Self help books

Margs · May 24, 2018, 8:20am

I would be interested in knowing what self help books have helped people with Parkinson’s. I have only been diagnosed a few months and still trying to get used to feeling weak and not being in control of my body. Many thanks.

Singing_Gardener · May 24, 2018, 9:57am

The only book I’ve read is the PD Warrior book, “The New Parkinson’s Treatment: Exercise is Medicine” by Melissa McConaghy, which I found very interesting and useful. Someone on the forum yesterday recommended a couple of books, I think, but I can’t find the thread.
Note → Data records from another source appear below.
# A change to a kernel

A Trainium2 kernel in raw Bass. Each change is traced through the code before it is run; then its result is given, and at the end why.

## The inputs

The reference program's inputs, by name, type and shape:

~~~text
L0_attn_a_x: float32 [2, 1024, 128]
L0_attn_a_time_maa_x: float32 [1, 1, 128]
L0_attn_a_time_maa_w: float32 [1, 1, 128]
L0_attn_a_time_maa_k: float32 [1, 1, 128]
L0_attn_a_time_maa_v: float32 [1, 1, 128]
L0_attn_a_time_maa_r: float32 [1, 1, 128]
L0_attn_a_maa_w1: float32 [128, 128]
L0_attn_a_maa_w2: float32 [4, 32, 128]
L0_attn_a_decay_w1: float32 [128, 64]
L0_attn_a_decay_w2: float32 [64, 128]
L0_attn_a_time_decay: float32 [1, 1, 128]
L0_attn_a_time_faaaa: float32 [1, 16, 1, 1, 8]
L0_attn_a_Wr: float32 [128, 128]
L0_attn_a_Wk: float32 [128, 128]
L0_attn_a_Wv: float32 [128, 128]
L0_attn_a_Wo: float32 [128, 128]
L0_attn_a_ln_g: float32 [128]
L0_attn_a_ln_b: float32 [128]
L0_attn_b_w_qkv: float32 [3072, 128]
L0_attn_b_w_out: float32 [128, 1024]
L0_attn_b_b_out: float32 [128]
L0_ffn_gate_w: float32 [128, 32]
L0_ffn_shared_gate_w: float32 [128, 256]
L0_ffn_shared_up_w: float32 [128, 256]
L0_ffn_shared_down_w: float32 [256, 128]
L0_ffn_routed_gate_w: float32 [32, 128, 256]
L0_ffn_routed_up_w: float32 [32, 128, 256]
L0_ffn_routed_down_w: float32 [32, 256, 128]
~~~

Maybe they’ll read this thread and respond.

Margs · May 26, 2018, 10:20am

Thanks.

Wildrover · May 28, 2018, 10:40am

Not really a self help book but Michael J Foxes book “Lucky Man” certainly helped me to come to terms with the diagnosis and put things into perspective.

Definitley an inspiring read

Margs · May 28, 2018, 7:31pm

Thank you

Shawsy10 · May 30, 2018, 3:55pm

Hi there,
Rather than self help books, I found that an exercise class aimed at people with PD was the best thing for improving core strength. It made me feel stronger and more in control. Good luck!

Margs · May 30, 2018, 4:33pm

Thank you Shawsy but I can’t seem to find a class in Brentwood.

Shawsy10 · May 30, 2018, 6:33pm

I was referred to one by the PD nurse. They don’t always get funding for the classes, though. There are also some helpful exercises on line too. Worth a try?

mary1947 · May 31, 2018, 12:03pm

hi if you cant find a class for PD try TAI CHI I have been going to a class for 6 years now, and I find it very helpfull

dee · June 4, 2018, 4:14pm

I am very sorry indeed to hear about this Margs. I care for my Mum who’s had PD since she retired (62) and she is now 90. I’ve been with her full time for the past 5 years and I’ll try to help you all I can to understand your PD if you’d like me to. I never find any suitable reading matter about this condition but I do find (YTube) several very interesting talks given by professional people (specialists, doctors or PD nurses) so that an understanding can be reached. I also find that Mum’s Parkinson’s nurse has much information and is a mind of knowledge. If you are assigned, or should I say when, perhaps she will be happy to assist you in any way?
I have also found that PD seems to control people in different ways. Mum never cared to delve too deep to find out what her own PD was doing to her as an individual, but since I started helping her she has come to realise that she can ‘‘control’’ it better, has a reasonably active time still, and I hope always will.

Margs · June 4, 2018, 5:06pm

Thank you Dee. Any advice would be helpful. I went to a PD Warrior exercise class today which was very good. I meet my Parkinson’s nurse next week, so I am now getting, hopefully, into the right frame of mind.

I have had a few times when I have felt very tearful and anxious, which is not like me at all butnthunkncould be parrot the illness?